Avanza pegada al mostrador. Las rueditas del andador viborean en los cerámicos
brillantes. Los cerámicos no reflejan a Madame Koke. De repente, se detiene
frente a las dos hileras de mesas (mesas chicas, dos sillas, dos vasos, una
botella y nada más). Levanta la vista de su andador y empieza a señalar a cada
uno de los parroquianos (su dedo índice es más corto de lo normal y gordo, con
una uña que se pierde entre la carne de unos padrinos despellejados). Madame
Koke va señalando uno por uno a los clientes. Los señala y va diciendo sus
nombres, un secreto y una suerte de maldición, murmurada, apenas audible.

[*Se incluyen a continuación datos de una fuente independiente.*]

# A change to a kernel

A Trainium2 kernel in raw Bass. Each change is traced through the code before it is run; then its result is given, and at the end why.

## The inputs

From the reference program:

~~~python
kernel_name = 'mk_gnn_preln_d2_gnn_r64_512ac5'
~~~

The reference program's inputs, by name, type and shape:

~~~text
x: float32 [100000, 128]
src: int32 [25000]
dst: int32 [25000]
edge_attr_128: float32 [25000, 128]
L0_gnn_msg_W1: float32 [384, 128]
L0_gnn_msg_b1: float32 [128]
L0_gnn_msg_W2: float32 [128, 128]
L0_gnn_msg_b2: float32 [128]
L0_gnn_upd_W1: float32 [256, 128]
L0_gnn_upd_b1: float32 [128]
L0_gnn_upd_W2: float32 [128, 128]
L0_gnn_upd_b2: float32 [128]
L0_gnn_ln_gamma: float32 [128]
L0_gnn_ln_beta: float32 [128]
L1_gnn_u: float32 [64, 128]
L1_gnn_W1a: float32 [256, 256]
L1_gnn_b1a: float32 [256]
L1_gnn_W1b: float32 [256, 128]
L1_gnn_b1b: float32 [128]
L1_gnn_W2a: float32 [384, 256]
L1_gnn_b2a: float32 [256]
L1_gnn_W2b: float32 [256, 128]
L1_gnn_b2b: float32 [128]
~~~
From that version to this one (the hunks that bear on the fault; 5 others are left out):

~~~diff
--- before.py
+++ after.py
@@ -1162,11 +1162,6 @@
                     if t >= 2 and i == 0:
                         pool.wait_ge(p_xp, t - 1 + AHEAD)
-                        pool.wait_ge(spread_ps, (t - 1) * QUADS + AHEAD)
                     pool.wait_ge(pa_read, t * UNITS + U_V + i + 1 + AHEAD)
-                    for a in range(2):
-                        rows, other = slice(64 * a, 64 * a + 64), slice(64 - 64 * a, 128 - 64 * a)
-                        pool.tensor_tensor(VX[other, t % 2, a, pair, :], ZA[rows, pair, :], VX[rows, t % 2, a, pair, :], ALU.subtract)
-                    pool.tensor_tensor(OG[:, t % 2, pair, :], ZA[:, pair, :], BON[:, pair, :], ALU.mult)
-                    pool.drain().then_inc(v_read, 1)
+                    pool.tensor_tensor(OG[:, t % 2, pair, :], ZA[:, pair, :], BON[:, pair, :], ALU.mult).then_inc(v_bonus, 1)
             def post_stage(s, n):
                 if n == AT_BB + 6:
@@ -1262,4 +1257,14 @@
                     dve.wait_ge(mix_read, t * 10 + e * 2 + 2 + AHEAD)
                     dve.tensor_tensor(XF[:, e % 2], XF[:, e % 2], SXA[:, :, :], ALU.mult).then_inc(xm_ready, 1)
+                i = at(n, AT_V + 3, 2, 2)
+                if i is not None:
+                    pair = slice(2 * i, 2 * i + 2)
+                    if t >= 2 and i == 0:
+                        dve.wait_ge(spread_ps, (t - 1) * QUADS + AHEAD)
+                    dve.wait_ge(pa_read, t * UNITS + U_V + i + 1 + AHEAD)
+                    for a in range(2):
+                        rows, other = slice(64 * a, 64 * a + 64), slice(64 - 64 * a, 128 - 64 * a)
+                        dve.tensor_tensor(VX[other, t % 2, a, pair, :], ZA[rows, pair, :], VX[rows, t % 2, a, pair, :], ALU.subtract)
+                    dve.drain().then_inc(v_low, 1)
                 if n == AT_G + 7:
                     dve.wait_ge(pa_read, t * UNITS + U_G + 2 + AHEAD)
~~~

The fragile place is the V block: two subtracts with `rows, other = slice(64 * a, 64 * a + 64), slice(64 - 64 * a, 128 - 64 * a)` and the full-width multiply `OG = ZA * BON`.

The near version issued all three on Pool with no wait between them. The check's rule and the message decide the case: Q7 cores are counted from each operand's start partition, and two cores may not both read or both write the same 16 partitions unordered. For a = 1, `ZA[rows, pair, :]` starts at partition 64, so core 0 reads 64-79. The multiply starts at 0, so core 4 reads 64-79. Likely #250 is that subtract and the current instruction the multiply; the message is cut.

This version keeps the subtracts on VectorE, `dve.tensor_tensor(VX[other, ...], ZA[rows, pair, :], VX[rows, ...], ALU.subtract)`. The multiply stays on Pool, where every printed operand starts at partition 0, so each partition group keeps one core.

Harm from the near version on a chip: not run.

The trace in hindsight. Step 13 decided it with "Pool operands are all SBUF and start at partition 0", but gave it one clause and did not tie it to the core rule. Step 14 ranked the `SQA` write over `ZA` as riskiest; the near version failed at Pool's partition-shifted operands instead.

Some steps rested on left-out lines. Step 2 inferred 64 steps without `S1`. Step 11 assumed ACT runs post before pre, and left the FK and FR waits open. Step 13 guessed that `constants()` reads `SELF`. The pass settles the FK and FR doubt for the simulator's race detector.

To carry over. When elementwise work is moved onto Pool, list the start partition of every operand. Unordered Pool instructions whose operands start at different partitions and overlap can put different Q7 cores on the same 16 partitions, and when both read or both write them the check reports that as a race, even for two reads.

Infidelidades, culpas, vergüenzas van saliendo a la luz de las bombillas
grasientas del bar. Algunos lloran, otros se enfurecen, parejas se separan sin
más palabras que las dichas por Madame Koke. Unos pocos huyen sin poder evitar
el develamiento de aquello olvidado, de lo que se hace a oscuras, en el
encierro, en la mirada ensimismada y culposa. Su dedo señala y los colgajos del
antebrazo se bambolean marcando el ritmo implacable de lo revelado. Su discurso
sibilante de pitonisa malnacida parece terminar mientras veo caer una pequeña
cáscara de pintura seca de su andador (roja por dentro, plateada por fuera).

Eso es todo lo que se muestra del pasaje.